Acne treatment Acne treatment

Food Intolerance and Acne

Food Intolerance and Acne Food Intolerance and Acne Food Intolerance and Acne


Acne is a common skin condition characterized by clogged pores, blackheads, and pimples that affects teenagers and adults. "Between 17 and 45 million people have acne, making it the most common skin disease in the United States," according to the University of Maryland Medical Center. Food intolerance may be one of the many causes.

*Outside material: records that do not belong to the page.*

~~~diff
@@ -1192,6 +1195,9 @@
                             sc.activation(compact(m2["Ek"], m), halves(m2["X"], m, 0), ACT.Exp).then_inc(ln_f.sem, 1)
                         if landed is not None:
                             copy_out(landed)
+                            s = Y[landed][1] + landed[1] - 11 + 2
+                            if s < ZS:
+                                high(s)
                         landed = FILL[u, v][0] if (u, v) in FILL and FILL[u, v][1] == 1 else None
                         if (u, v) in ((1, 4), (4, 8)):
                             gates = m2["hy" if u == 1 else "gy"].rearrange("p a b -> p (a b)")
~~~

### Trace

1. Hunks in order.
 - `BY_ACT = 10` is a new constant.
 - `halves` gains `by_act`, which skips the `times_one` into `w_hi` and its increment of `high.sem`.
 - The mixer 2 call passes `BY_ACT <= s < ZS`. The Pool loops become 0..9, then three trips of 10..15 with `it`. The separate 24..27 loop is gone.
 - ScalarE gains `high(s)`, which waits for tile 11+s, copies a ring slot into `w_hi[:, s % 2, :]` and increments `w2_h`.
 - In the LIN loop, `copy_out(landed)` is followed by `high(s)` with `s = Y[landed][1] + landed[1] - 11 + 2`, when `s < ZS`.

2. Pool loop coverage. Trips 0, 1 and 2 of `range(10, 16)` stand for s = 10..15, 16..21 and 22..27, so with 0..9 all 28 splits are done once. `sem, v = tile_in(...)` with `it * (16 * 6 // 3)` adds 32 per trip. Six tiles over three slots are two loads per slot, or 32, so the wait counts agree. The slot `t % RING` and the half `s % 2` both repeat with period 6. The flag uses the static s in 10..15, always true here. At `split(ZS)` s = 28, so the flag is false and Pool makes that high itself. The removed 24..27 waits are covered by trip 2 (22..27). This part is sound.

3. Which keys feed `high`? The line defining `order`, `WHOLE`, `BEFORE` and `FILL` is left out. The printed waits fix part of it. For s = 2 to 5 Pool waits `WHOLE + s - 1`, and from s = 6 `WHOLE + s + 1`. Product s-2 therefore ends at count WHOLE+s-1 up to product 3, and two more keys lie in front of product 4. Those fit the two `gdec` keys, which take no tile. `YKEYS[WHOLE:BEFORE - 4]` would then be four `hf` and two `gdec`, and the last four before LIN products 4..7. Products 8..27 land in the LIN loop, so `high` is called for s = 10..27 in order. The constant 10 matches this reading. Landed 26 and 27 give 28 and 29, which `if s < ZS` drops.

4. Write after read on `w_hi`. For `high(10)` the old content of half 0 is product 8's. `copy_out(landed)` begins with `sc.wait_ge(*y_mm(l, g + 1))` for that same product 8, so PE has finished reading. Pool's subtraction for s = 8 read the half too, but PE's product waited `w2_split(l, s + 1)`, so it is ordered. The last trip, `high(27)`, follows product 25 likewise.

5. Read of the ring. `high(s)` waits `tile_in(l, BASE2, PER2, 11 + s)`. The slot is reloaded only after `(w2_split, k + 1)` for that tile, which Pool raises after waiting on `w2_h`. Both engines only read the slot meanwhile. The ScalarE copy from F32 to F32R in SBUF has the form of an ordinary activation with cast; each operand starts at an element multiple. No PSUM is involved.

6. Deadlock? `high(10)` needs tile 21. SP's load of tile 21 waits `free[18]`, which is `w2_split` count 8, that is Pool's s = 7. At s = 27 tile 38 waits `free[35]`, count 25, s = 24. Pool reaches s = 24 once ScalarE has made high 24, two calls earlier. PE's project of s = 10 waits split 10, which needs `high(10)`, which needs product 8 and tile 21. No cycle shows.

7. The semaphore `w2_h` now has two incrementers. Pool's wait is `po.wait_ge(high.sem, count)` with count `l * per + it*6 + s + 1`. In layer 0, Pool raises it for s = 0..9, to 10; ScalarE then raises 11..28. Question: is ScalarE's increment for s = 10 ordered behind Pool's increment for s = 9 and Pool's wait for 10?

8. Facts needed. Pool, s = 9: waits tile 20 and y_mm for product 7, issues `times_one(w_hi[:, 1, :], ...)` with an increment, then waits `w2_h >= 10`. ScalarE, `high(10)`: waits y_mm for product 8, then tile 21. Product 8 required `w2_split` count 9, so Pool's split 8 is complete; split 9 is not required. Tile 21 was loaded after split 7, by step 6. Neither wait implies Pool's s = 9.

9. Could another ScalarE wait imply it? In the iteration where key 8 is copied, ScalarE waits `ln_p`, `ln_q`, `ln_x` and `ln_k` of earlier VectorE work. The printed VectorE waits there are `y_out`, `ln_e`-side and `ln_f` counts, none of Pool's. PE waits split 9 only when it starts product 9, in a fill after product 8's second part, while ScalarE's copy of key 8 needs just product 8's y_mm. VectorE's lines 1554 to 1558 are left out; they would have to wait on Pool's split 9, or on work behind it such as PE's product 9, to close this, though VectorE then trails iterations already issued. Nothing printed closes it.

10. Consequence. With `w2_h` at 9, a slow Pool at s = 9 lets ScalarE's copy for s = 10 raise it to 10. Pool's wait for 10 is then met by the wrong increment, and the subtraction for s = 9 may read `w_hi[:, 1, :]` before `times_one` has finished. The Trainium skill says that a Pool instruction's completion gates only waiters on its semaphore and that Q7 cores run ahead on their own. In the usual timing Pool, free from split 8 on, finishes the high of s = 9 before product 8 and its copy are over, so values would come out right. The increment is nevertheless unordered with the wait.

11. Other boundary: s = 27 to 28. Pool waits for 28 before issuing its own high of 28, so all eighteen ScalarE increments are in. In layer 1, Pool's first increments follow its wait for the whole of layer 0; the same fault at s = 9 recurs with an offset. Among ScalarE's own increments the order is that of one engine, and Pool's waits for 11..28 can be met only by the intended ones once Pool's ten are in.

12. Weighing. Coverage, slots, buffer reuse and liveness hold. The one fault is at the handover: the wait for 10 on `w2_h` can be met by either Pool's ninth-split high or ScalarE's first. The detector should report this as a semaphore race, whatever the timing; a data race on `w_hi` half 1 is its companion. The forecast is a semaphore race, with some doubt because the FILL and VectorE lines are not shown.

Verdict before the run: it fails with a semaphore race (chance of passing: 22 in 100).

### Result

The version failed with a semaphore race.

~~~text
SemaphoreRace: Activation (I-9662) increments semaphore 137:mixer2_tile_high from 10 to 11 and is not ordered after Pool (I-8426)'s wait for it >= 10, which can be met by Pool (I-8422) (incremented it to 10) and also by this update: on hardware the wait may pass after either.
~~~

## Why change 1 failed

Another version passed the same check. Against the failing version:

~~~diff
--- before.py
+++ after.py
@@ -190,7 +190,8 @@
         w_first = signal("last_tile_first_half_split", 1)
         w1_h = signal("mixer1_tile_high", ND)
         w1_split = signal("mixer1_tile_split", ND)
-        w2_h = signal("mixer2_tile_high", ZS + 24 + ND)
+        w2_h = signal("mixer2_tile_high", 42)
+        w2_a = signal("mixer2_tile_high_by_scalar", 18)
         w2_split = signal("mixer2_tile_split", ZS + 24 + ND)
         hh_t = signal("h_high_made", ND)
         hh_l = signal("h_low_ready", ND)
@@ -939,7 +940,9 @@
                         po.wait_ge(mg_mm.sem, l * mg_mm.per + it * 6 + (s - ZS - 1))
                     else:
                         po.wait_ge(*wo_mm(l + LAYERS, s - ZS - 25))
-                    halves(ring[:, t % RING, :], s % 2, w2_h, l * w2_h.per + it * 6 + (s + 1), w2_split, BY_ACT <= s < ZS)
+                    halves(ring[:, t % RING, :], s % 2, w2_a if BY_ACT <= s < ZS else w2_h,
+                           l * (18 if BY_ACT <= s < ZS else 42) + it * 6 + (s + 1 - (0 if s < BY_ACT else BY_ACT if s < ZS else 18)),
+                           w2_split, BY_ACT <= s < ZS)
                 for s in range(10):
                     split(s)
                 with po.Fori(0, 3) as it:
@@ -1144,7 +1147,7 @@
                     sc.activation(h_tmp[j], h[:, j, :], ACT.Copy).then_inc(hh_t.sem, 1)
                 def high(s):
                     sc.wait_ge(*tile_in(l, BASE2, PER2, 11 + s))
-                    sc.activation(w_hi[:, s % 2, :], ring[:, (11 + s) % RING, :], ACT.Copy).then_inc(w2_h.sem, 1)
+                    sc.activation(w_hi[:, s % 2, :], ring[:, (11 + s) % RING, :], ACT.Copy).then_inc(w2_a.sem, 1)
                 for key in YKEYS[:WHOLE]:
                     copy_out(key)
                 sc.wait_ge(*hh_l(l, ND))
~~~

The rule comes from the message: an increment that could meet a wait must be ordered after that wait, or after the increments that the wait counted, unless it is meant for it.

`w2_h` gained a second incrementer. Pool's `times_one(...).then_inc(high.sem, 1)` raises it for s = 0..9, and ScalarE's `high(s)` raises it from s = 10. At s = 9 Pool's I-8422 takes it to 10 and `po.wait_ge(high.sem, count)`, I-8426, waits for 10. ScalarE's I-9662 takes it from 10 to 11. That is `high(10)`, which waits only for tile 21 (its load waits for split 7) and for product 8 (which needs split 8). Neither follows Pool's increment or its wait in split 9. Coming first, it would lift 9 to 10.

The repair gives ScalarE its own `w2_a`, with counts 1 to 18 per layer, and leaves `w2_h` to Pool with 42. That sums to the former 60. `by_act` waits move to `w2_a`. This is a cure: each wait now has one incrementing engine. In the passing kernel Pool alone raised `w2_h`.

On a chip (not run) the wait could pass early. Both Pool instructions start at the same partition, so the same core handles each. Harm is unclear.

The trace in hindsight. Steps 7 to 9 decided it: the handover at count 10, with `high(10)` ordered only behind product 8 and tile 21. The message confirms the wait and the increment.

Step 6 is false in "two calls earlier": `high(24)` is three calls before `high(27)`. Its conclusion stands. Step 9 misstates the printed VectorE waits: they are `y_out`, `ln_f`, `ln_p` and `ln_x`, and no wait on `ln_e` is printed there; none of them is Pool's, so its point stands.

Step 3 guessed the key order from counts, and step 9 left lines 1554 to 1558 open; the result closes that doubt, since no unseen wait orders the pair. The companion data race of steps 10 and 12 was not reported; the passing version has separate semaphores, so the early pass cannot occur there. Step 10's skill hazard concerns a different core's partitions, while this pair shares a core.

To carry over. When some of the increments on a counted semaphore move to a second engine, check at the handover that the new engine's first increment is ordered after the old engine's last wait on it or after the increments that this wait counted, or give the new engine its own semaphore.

"It's confirmed. Dairy products and sugar cause acne," says Mark Hyman, MD in The Huffington Post. It's not what you put on your skin, but what you put in your mouth that is the culprit in causing pimples. Dairy products, like milk and cheese, naturally contain over 60 different bovine hormones, even the organic, raw, hormone-free milk. Intolerance to the hormones in milk and their impact on your own hormones is a cause of acne.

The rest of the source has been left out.